The experience with SUBSCRIBE is you end up with an Amazon.com of private market services that connects everything to a center point and has a killer app in our ‘buy’ button.
This can accelerate sales because logistics and operations are seamless. They can focus on high-value interactions and strategies. They pay us flat enterprise fees. They are not paying us on the billions they transact on our platform, and that is a good thing.
WM: What about on the other side, the fund investor?
RF: 50% of our business is institutional; however, about three years ago, we were approached by one of the nation’s largest IBDs. This wealth management broker/dealer has hundreds of billions in AUM. In alts, they were investing a few billion a year across 40-odd registered funds, unregistered funds and other private investment funds.
They needed to scale their operations. Our tech solved many of the compliance needs, end-to-end processes, digitized paperwork and integrated into internal systems. They did an RFP and called everyone, and we were selected.
I think that was a moment when other firms may have realized they needed to enhance their tech offerings. The IBD didn’t need a menu of investments, feeders or education. It needed an alternative operating system.
We support their end-to-end processes from education to advisors, validation checks, advisor registrations, account information, investor pre-qualifications, sales kits and deliveries, order validations and concentration checks. It allows compliance teams to review orders, and it’s integrated into trading systems and downstream to reporting. We are the alts OS for this IBD, and we subsequently won a few more as well.
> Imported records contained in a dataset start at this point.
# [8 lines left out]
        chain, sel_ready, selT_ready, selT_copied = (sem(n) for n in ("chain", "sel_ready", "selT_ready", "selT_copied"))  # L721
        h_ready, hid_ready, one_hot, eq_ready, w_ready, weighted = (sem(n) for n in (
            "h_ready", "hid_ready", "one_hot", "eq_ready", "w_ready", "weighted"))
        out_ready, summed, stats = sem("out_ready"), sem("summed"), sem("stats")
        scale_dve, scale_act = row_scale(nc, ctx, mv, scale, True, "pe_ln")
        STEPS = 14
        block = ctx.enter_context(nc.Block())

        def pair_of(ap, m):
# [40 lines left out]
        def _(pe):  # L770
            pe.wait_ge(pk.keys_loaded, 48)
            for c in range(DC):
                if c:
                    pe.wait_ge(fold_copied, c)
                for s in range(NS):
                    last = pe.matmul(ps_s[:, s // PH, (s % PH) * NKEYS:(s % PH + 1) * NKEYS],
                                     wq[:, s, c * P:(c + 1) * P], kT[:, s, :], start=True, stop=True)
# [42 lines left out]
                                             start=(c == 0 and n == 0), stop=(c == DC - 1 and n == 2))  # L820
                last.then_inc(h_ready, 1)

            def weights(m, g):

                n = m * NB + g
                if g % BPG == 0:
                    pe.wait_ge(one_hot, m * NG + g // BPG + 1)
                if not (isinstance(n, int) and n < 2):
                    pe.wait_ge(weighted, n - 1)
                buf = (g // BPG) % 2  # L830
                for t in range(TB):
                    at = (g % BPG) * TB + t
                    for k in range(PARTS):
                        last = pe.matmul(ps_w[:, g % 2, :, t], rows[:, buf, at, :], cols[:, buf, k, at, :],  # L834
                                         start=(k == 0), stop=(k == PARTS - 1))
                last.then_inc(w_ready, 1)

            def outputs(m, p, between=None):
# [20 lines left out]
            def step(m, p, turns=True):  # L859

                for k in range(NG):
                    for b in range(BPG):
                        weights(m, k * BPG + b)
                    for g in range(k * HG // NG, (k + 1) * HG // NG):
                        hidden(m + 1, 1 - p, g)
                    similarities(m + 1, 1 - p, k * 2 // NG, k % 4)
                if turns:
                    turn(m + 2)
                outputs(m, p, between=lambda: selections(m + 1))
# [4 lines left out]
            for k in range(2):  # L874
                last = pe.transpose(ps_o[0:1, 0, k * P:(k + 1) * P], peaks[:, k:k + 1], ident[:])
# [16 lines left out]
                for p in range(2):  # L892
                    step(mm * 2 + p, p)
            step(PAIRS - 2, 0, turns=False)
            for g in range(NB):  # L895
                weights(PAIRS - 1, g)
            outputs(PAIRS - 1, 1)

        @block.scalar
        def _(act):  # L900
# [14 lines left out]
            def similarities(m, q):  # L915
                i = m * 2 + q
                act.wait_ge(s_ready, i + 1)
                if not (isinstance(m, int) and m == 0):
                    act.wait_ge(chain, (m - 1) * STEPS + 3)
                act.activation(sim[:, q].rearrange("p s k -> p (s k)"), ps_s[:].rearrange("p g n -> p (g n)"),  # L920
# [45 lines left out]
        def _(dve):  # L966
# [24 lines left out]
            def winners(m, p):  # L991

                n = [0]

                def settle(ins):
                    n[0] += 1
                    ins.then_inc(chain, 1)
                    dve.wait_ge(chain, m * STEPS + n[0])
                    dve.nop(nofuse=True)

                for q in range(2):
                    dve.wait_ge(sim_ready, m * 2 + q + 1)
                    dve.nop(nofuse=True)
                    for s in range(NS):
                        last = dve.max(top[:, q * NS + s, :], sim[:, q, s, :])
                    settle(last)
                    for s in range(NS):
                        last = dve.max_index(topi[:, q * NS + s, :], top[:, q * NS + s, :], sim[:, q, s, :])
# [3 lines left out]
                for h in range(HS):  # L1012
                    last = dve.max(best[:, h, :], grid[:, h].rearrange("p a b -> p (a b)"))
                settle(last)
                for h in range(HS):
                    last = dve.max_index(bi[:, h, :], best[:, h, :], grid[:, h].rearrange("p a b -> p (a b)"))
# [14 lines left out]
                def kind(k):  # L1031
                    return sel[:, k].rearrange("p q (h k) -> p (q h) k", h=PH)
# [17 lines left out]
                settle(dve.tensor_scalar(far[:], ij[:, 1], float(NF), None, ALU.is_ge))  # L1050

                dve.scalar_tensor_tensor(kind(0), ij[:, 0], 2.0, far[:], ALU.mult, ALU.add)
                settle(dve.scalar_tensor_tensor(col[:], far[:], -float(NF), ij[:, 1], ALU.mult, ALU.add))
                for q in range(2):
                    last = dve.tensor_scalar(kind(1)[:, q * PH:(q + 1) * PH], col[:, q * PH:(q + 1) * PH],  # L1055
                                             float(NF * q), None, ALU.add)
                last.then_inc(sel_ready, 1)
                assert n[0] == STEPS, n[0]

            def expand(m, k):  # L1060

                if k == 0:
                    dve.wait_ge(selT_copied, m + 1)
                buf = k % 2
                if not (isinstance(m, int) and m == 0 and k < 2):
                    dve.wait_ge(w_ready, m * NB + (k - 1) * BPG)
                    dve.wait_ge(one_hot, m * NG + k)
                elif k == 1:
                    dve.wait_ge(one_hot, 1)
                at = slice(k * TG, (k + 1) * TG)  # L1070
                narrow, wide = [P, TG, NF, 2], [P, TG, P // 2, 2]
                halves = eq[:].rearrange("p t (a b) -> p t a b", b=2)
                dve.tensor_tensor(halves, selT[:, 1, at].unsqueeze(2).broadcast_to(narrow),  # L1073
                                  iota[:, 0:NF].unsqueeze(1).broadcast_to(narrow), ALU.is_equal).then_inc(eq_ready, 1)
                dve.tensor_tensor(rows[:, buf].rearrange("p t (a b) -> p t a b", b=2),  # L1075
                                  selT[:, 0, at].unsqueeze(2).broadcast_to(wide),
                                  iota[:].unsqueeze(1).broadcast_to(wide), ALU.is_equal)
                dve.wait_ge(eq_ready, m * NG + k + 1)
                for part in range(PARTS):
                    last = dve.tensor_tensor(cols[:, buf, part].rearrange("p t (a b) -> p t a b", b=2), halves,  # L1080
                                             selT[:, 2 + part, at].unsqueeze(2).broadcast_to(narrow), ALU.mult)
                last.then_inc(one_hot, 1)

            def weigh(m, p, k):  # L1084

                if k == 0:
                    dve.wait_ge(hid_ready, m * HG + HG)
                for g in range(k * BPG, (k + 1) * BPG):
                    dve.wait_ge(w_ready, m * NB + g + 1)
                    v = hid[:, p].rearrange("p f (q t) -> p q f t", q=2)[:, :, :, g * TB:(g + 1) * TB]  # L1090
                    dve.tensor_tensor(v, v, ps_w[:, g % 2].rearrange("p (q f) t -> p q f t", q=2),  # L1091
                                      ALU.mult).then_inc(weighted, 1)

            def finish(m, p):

WM: There are some other players on the tech side on alts as well, aside from what we’ve talked about. Is the market becoming too crowded?
RF: If you are building a company and building a solution to solve one pain point, I believe you are in trouble. What you need to be building are end-to-end platforms and enterprise solutions that solve a lot of things for a lot of people.
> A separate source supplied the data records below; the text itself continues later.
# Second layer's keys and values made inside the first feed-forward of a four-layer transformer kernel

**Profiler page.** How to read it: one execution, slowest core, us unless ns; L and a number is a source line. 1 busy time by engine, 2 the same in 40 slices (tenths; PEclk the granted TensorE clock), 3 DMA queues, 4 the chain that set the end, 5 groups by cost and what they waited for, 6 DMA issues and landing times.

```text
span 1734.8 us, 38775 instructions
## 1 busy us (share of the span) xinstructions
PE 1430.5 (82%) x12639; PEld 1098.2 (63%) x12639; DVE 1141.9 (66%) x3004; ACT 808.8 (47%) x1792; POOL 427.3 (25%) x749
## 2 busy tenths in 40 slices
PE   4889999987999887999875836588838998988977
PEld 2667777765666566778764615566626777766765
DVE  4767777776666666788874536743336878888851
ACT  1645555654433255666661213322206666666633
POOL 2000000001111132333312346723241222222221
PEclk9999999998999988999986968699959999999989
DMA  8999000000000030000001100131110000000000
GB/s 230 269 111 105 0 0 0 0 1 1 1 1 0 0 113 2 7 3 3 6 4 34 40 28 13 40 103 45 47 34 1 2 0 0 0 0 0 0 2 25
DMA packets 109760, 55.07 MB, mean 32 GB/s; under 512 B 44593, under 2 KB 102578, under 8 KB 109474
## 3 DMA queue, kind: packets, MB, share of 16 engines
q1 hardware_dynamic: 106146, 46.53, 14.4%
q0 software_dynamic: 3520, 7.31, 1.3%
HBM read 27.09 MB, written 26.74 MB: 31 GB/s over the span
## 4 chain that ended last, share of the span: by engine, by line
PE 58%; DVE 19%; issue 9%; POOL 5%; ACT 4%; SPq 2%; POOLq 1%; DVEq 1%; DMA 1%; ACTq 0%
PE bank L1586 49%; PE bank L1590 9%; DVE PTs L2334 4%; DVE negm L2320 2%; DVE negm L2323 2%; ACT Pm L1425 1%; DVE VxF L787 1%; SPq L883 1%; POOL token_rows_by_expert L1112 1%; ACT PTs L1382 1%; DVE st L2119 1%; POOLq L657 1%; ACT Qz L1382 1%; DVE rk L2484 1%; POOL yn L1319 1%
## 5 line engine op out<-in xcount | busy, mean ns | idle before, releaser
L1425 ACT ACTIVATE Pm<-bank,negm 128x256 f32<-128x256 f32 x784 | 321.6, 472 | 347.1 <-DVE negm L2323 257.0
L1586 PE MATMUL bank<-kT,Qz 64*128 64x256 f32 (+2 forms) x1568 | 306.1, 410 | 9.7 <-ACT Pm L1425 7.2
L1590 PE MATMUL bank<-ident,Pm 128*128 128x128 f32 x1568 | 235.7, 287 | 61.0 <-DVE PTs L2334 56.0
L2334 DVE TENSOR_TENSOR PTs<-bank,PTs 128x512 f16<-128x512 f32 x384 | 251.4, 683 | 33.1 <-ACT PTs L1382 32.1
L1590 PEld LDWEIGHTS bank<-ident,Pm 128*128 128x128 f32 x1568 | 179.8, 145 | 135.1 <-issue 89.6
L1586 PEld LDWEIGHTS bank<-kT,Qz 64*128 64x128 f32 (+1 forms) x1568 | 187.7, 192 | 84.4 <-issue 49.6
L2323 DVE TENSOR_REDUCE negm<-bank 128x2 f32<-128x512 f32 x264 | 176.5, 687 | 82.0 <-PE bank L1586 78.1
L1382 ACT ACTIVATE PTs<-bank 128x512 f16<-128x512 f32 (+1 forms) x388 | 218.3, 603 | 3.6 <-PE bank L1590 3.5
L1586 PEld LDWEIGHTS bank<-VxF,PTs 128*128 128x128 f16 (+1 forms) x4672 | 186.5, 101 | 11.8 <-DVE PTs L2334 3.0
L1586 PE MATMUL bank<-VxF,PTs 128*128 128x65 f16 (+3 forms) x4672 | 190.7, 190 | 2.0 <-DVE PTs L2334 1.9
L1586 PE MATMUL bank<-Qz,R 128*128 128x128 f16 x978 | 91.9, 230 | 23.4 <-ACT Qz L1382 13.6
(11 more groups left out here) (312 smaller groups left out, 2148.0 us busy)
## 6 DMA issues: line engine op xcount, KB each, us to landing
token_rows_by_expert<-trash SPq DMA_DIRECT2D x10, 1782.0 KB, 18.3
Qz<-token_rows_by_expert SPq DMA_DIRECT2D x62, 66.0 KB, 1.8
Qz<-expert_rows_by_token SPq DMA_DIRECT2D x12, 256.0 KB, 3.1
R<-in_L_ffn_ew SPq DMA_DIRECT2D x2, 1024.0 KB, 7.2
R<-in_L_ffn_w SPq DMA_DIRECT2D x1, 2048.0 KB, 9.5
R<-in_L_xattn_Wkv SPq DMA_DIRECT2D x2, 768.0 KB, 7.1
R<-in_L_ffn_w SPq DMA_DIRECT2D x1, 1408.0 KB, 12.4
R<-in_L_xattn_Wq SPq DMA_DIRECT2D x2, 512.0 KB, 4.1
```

If we had just built an electronic subscription tool to address the trade issues and gave that to everyone, once you sold that, you have nothing else to do. We knew we had to do pre-trade and post-trade as well. So, you better be building an end-to-end solution with economies of scale if you want to be around.
If you do build a good point solution, you might get acquired or rolled into something. The few players with end-to-end solutions, however, should reap the majority of the spoils. Others may run out of cash, lose their footing, get acquired or shut down. We will see this in the next phase.
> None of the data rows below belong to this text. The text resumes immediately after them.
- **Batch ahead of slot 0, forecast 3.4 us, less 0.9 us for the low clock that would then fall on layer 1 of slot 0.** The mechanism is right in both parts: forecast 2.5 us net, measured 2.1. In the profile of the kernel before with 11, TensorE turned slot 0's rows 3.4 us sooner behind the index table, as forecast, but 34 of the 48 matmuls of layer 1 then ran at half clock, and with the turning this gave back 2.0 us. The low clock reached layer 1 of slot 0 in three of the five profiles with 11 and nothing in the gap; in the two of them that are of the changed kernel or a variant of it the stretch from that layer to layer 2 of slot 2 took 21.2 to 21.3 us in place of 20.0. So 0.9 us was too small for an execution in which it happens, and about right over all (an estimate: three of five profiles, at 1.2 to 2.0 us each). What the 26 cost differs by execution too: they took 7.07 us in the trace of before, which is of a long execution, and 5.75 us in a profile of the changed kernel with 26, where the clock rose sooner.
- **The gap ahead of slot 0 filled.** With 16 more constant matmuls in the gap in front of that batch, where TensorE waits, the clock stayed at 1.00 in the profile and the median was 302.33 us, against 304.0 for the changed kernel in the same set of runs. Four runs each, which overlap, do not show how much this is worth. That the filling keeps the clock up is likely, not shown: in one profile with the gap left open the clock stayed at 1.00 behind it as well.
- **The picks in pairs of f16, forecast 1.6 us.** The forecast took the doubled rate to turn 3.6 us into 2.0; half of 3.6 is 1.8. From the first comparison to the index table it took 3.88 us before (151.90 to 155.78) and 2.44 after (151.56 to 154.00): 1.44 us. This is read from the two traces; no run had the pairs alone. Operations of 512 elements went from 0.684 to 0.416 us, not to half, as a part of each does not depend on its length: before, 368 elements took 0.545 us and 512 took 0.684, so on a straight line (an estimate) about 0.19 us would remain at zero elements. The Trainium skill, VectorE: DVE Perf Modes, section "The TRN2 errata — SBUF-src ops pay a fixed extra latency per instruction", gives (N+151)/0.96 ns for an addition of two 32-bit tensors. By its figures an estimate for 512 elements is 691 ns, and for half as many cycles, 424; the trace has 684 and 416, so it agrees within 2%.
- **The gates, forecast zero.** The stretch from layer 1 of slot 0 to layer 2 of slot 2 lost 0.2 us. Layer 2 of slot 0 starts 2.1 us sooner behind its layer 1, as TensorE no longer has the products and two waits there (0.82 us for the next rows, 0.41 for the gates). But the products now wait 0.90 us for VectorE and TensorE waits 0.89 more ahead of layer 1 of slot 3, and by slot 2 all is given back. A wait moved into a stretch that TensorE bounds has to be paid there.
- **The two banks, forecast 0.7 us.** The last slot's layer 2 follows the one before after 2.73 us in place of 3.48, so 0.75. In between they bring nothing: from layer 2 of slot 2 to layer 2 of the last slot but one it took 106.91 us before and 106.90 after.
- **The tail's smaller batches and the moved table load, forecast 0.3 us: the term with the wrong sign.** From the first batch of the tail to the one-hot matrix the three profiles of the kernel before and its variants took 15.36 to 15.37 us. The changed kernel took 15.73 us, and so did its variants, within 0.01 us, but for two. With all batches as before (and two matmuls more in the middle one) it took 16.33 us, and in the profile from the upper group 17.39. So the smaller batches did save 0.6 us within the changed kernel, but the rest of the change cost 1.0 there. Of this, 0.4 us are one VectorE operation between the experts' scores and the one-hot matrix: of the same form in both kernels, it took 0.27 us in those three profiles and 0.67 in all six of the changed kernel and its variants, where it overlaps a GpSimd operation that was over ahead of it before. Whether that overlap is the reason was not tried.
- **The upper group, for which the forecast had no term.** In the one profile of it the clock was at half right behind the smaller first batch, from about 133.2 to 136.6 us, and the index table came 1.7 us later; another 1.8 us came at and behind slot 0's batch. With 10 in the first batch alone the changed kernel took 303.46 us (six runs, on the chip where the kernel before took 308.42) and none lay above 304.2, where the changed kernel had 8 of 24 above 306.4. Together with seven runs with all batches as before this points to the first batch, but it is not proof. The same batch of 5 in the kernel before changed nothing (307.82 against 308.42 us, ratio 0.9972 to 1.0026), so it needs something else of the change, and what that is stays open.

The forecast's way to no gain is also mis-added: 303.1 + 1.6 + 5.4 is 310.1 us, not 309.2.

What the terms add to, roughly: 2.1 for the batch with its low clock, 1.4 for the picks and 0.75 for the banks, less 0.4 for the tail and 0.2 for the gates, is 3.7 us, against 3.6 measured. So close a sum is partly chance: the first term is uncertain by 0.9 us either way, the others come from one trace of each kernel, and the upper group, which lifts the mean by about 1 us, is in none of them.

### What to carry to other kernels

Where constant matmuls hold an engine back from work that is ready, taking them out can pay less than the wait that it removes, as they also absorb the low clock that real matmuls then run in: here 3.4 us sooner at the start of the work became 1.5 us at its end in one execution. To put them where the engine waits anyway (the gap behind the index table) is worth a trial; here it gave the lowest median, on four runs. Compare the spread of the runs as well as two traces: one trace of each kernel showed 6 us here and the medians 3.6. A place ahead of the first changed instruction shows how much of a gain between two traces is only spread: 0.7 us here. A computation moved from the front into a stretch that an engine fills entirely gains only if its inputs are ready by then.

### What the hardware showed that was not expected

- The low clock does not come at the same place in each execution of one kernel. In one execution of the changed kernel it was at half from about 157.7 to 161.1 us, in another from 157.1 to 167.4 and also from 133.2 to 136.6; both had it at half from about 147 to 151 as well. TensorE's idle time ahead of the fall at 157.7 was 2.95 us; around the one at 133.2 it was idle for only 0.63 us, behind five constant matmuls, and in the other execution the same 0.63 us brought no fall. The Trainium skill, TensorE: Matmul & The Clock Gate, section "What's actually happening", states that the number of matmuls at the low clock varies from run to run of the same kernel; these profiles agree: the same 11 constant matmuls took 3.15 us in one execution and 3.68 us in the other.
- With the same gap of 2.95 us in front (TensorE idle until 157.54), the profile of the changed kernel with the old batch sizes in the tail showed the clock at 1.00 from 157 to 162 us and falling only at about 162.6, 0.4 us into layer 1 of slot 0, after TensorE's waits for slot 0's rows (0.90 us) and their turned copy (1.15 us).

Our competition comes from both institutional and wealth-focused technology firms. So we not only compete with CAIS and iCapital in wealth, but also with everyone else in the institutional market across the pre-trade, trade, and post-trade continuum, including firms such as Intralinks, Anduin, Canoe and Arch Labs.
Nonetheless, my market prediction is that soon one of the larger players will eventually go public or get acquired with a valuation close to $10 billion. That will float all boats across the industry.
WM: Lastly, you’ve discussed a third phase of alts being fully managed in TAMPs. Could this also come in the form of integration with existing TAMPs?
RF: Because we’ve built trading technology that lets you buy, sell, transfer in bulk and at scale, this is the foundation of TAMP-ization. You see fund managers talking about asset allocation models, and CAIS and iCapital announcing model portfolio initiatives. You will hear a lot more about the intersection of alts and TAMPs shortly.
There is so much deal activity it’s hard to keep up. People are running to the goal from five different directions and they are going to collide in the middle. There are three publicly-listed firms trying to become the end-to-end alts behemoth. BlackRock is one of them with their recent purchase of Preqin. TAMPs like Envestnet and Vestmark will need an alts solution as well. They can’t live without it. Given their PE backing I could see them trying to solve the problem by an acquisition, partnerships, or building it themselves.
Elaine Misonzhnik contributed to this story.